WHAT YOU SHOULD DO
Exactly how many lines in this material contain the string "half"? Reply with the number alone.

PROVIDED RECORDS
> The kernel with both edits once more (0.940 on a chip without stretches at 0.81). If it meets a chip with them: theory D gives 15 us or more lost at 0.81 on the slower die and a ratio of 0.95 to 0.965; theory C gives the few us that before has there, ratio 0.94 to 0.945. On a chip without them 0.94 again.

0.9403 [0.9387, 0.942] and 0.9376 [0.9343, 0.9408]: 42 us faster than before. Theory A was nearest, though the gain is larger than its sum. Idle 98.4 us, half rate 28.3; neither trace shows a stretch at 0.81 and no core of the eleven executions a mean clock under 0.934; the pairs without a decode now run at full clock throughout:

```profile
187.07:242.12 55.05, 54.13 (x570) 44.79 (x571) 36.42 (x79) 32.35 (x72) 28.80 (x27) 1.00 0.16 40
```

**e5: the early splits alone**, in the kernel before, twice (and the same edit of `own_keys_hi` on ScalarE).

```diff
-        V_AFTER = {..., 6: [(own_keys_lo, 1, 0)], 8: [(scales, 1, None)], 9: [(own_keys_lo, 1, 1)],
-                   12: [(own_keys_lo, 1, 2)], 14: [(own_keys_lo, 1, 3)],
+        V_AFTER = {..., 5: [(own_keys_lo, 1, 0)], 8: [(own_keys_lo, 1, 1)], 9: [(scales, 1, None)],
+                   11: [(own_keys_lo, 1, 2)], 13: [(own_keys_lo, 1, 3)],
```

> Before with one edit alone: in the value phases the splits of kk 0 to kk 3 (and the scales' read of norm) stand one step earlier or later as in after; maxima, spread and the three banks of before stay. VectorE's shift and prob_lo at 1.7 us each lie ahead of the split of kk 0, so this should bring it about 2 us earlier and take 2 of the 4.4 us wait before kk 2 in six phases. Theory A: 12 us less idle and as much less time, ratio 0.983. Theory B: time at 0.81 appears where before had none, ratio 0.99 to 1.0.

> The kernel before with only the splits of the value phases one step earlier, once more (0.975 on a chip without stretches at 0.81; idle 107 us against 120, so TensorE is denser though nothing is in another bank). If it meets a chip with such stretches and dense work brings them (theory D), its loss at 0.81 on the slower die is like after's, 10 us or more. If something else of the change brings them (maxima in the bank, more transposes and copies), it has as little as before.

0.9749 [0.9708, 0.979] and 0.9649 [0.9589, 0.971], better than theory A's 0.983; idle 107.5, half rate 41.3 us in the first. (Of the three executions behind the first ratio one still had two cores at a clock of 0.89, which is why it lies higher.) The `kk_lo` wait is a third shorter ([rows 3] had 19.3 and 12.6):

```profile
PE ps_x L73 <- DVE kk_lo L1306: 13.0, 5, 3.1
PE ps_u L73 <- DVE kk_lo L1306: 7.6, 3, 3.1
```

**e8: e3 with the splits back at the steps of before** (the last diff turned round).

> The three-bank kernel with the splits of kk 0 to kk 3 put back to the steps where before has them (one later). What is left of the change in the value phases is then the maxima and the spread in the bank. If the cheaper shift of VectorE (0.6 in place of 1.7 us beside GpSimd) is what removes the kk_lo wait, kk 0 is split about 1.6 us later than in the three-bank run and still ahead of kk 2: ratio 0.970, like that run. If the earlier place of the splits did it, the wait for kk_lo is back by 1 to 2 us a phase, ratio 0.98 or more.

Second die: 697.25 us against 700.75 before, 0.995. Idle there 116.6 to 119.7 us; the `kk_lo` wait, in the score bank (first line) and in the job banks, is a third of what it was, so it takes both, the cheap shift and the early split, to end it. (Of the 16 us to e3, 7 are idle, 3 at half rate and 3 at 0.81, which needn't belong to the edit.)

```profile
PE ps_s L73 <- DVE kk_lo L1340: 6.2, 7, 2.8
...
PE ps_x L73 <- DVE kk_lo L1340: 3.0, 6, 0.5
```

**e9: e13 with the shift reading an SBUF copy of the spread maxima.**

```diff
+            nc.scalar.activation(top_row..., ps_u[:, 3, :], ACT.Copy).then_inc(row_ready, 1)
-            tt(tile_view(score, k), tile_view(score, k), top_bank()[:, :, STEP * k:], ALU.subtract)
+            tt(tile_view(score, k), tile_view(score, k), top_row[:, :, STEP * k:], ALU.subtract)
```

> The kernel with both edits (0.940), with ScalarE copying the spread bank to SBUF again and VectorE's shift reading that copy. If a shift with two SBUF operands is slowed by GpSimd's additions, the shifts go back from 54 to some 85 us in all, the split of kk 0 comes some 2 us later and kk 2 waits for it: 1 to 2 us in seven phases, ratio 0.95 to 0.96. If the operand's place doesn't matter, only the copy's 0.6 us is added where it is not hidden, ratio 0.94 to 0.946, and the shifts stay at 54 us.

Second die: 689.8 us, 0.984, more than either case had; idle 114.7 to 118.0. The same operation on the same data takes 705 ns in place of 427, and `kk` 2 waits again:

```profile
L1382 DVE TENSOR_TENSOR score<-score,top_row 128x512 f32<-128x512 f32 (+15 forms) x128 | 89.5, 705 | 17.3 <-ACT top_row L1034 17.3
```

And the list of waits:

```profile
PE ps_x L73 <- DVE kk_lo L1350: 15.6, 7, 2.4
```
--
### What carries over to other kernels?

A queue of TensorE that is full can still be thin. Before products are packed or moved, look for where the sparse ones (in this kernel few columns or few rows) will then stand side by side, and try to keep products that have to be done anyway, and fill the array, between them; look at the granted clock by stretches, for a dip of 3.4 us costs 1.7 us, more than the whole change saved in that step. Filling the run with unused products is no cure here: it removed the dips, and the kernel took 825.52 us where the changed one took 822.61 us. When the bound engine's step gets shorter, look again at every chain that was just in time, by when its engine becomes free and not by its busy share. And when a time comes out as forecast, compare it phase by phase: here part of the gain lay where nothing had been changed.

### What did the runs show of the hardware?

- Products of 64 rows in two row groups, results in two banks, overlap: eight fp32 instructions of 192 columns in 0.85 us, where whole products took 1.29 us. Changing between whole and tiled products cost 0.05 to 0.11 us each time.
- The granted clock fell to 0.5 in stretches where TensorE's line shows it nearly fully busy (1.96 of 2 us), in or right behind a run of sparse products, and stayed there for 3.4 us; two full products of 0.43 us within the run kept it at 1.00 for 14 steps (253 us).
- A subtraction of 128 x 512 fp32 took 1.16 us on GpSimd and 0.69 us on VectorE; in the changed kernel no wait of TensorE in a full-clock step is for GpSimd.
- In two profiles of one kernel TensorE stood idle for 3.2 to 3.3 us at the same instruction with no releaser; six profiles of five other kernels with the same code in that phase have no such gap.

SOLUTION
3